Search code examples
postgresqlindexingpostgresql-performance

Postgres using an index for one table but not another


I have three tables in my app, call them tableA, tableB, and tableC. tableA has fields for tableB_id and tableC_id, with indexes on both. tableB has a field foo with an index, and tableC has a field bar with an index.

When I do the following query:

select * 
from tableA 
  left outer join tableB on tableB.id = tableA.tableB_id 
where lower(tableB.foo) = lower(my_input)

it is really slow (~1 second).

When I do the following query:

select * 
from tableA 
   left outer join tableC on tableC.id = tabelA.tableC_id 
where lower(tableC.bar) = lower(my_input)

it is really fast (~20 ms).

From what I can tell, the tables are about the same size.

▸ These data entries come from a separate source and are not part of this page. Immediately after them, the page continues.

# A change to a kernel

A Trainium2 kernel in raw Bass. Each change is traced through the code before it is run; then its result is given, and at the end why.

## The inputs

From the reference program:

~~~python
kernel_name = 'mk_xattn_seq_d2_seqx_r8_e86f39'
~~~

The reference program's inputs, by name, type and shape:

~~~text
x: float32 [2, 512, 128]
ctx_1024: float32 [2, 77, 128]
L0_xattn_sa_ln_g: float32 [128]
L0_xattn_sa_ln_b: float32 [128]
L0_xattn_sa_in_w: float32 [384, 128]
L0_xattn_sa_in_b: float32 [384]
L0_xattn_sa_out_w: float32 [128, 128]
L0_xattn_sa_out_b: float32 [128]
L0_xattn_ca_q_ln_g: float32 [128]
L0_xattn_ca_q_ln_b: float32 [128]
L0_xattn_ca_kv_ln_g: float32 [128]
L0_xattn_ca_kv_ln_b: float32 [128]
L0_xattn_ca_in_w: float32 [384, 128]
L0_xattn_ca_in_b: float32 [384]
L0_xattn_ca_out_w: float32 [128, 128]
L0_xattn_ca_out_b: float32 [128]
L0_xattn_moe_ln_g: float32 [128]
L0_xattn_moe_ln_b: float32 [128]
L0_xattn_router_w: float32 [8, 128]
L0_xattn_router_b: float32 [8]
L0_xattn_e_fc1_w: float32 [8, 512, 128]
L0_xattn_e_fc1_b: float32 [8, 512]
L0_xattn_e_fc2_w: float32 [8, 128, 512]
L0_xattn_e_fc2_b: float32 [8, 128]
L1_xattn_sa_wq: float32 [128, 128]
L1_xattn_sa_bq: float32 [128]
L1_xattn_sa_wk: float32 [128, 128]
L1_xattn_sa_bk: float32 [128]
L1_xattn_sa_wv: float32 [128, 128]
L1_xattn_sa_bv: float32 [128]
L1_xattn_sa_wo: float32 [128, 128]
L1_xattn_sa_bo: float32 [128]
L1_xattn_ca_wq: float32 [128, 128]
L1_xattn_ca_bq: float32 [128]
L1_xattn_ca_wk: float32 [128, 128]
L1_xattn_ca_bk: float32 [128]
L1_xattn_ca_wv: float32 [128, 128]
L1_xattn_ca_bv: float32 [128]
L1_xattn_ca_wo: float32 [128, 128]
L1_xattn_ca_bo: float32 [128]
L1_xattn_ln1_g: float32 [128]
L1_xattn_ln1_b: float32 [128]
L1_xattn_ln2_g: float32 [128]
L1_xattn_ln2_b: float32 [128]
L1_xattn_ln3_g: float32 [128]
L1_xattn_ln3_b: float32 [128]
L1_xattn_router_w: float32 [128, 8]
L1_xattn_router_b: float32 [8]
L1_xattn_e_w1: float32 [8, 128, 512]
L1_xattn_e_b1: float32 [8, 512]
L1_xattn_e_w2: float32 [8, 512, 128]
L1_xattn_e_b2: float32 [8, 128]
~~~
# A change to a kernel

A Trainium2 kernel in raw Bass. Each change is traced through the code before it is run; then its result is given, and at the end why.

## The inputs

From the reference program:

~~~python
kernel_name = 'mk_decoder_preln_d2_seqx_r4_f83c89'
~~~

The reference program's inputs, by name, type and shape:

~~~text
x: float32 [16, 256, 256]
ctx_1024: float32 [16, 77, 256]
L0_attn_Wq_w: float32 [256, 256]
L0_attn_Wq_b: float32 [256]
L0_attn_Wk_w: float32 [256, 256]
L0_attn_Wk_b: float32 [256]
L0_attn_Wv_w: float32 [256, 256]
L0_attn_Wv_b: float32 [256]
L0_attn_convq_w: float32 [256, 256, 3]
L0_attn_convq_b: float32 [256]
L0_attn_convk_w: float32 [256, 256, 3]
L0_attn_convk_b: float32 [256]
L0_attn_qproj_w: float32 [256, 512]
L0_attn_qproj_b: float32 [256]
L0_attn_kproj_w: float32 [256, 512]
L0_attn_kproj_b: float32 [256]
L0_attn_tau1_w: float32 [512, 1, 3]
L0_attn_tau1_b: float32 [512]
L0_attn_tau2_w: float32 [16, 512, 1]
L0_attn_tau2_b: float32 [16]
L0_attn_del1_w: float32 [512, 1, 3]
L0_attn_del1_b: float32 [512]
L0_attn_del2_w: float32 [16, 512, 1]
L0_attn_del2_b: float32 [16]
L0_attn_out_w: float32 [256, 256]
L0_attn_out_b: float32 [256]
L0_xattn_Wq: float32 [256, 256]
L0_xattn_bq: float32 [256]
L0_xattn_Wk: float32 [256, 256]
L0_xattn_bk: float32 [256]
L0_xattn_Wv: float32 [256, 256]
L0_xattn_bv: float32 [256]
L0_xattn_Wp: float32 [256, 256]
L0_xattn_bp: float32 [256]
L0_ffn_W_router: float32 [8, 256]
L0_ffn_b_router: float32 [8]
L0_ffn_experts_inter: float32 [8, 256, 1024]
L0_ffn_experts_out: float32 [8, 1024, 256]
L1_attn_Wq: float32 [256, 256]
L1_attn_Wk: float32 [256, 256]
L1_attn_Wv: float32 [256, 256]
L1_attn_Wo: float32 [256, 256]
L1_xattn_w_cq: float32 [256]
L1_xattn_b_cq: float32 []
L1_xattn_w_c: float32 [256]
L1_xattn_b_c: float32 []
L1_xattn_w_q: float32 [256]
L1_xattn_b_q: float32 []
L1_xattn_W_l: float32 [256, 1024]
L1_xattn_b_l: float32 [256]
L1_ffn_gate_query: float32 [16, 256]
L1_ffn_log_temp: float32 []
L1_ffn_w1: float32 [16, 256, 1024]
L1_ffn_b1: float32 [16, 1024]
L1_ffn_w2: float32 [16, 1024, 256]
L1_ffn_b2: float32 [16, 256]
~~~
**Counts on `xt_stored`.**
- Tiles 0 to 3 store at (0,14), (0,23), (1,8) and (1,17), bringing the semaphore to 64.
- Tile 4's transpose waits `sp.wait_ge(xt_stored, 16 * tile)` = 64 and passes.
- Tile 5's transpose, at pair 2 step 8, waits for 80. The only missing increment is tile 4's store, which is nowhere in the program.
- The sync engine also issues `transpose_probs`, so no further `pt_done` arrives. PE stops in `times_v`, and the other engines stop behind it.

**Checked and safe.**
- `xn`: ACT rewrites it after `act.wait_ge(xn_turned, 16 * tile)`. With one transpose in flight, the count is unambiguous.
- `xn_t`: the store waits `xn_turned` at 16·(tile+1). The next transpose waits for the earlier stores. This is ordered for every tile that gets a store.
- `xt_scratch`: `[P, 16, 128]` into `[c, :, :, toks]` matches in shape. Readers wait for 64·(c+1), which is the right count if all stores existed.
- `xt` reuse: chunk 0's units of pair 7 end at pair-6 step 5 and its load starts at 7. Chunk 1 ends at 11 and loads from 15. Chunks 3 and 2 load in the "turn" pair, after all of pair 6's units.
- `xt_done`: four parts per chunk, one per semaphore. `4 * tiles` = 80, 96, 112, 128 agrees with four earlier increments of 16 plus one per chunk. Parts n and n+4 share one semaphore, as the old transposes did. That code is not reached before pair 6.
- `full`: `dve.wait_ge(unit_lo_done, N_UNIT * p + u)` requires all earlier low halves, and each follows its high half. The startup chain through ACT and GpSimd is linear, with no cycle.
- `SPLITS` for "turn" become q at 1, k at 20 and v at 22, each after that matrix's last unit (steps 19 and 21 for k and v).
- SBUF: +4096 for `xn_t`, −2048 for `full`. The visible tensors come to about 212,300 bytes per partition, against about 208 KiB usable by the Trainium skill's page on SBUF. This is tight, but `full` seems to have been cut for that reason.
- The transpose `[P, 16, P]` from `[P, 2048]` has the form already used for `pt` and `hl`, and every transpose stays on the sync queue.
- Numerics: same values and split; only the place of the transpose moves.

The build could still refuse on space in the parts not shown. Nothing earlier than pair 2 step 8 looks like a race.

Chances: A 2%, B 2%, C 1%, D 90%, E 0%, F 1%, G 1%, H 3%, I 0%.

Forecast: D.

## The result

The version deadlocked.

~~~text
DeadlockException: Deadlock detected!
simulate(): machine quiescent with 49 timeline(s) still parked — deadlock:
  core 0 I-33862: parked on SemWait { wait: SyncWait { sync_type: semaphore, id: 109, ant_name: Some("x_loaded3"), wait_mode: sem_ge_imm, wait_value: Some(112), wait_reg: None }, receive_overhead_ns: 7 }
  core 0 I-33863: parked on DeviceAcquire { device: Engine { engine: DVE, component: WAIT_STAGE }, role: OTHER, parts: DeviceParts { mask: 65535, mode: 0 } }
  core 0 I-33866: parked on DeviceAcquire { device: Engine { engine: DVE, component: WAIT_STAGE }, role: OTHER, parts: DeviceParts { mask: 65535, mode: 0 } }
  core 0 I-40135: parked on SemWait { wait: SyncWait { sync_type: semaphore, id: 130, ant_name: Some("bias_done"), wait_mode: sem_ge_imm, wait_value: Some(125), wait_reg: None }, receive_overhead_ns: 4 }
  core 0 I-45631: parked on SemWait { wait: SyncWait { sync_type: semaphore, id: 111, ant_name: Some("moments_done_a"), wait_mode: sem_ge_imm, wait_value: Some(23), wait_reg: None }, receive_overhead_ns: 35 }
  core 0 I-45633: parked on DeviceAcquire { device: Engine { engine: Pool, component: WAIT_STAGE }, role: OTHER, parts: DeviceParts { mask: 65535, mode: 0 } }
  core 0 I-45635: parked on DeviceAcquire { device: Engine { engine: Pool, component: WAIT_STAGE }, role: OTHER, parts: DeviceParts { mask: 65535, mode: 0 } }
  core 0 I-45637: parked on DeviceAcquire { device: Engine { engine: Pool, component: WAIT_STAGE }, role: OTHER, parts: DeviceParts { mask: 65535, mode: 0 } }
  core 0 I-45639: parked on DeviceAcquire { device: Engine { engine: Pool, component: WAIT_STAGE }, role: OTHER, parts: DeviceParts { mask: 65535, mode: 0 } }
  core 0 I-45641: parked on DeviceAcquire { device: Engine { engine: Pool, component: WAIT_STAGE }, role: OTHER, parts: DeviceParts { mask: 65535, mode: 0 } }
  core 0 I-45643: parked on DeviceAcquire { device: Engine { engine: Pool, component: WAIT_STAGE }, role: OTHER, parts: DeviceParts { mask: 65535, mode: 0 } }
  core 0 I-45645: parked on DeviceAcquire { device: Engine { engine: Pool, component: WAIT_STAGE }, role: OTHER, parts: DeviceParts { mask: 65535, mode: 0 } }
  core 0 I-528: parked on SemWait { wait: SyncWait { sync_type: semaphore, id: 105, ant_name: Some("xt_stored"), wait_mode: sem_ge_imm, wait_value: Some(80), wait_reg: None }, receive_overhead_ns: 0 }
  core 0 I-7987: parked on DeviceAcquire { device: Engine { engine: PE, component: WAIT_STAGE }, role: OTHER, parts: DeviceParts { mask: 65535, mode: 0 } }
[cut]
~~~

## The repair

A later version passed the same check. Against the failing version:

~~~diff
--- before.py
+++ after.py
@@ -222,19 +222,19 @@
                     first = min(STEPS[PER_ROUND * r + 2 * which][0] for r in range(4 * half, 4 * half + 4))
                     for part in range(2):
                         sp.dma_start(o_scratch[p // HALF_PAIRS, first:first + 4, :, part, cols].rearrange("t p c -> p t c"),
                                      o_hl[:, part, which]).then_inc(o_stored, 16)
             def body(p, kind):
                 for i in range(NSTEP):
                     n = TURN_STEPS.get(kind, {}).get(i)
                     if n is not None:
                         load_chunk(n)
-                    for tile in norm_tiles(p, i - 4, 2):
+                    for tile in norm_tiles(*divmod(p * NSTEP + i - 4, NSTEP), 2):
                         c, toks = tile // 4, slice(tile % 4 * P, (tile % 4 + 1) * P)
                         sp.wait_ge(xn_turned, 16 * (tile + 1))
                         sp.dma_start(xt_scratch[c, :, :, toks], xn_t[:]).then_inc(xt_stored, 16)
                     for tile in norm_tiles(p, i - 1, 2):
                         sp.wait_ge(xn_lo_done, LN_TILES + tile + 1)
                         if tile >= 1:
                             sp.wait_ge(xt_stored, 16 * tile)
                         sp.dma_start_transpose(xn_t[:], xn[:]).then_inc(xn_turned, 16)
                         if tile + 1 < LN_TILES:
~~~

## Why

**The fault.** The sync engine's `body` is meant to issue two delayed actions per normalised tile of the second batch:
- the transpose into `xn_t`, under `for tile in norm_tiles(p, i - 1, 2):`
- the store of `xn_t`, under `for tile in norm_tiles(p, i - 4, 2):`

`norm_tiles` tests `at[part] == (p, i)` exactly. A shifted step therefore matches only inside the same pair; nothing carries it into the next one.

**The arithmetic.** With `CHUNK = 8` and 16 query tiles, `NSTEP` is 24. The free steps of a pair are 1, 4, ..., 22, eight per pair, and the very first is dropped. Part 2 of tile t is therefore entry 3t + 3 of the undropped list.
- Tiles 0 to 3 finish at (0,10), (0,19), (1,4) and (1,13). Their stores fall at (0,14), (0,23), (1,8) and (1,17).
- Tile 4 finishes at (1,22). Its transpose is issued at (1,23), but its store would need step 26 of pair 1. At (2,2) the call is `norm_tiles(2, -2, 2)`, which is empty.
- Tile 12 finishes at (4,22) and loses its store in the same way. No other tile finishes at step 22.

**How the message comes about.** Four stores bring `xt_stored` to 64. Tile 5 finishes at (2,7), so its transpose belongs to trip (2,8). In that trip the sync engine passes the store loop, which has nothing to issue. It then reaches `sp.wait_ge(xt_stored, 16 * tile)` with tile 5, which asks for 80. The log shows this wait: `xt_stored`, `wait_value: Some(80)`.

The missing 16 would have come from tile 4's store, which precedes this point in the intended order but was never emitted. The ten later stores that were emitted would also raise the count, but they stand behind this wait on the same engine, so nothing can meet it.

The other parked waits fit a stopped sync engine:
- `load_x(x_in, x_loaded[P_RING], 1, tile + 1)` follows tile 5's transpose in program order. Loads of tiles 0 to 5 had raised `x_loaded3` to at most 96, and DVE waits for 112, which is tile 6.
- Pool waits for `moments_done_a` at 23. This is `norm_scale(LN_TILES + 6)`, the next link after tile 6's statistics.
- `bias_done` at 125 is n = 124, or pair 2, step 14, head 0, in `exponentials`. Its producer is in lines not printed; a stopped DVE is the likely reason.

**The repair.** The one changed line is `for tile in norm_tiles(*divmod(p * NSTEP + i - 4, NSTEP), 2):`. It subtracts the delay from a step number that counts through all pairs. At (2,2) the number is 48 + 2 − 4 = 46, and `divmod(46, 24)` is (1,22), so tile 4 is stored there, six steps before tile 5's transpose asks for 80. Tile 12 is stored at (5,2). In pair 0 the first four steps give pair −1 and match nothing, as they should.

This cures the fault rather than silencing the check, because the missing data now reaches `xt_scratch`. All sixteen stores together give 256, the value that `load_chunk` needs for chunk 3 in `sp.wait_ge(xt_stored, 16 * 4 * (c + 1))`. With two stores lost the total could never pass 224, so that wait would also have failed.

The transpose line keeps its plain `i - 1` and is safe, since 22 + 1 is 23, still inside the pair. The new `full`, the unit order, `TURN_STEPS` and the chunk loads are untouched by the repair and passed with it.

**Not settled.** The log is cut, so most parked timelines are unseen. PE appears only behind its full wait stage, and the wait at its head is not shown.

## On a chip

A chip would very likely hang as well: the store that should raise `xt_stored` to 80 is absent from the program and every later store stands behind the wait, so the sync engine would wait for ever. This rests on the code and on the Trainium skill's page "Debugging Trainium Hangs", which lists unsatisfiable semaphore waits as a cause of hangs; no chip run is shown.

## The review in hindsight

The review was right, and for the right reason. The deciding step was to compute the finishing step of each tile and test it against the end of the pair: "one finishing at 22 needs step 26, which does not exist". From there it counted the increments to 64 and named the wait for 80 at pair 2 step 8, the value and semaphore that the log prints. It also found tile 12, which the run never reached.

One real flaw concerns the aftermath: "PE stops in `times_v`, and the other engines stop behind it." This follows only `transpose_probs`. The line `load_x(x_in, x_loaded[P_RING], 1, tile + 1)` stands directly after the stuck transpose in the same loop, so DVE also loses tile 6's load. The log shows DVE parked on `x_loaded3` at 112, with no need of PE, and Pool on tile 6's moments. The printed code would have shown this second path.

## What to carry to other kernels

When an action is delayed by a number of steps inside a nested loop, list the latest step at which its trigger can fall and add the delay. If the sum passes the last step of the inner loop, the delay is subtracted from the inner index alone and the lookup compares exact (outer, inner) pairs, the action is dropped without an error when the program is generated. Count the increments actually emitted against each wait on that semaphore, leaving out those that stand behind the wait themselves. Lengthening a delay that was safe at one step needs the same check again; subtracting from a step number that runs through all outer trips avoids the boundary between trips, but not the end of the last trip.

Any ideas as to the huge performance difference between the two queries?


UPDATES

Table sizes:

  • tableA: 2061392 rows

  • tableB: 175339 rows

  • tableC: 1888912 rows


tag info

Postgres version - 9.3.5

Full text of the queries are above.

Explain plans - tableB tableC

Relevant info from tables:

  • tableA
    • tableB_id, integer, no modifiers, storage plain
      • "index_tableA_on_tableB_id" btree (tableB_id)
    • tableC_id, integer, no modifiers, storage plain,
      • "index_tableA_on_tableB_id" btree (tableC_id)
  • tableB
    • id, integer, not null default nextval('tableB_id_seq'::regclass), storage plain
      • "tableB_pkey" PRIMARY_KEY, btree (id)
    • foo, character varying(255), no modifiers, storage extended
      • "index_tableB_on_lower_foo_tableD" UNIQUE, btree (lower(foo::text), tableD_id)
        • tableD is a separate table that is otherwise irrelevant
  • tableC
    • id, integer, not null default nextval('tableC_id_seq'::regclass), storage plain
      • "tableC_pkey" PRIMARY_KEY, btree (id)
    • bar, character varying(255), no modifiers, storage extended
      • "index_tableC_on_tableB_id_and_bar" UNIQUE, btree (tableB_id, bar)
      • "index_tableC_on_lower_bar" btree (lower(bar::text))

Hardware:

  • OS X 10.10.2

  • CPU: 1.4 GHz Intel Core i5

  • Memory: 8 GB 1600 MHz DDR3

  • Graphics: Intel HD Graphics 5000 1536 MB


Solution

Looks like running vacuum and then analyze on all three tables fixed the issue. After running the commands, the slow query started using "index_patients_on_foo_tableD".


Solution

  • The other thing is that you have your indexed columns queried as lower() , which can also be creating a partial index when the query is running.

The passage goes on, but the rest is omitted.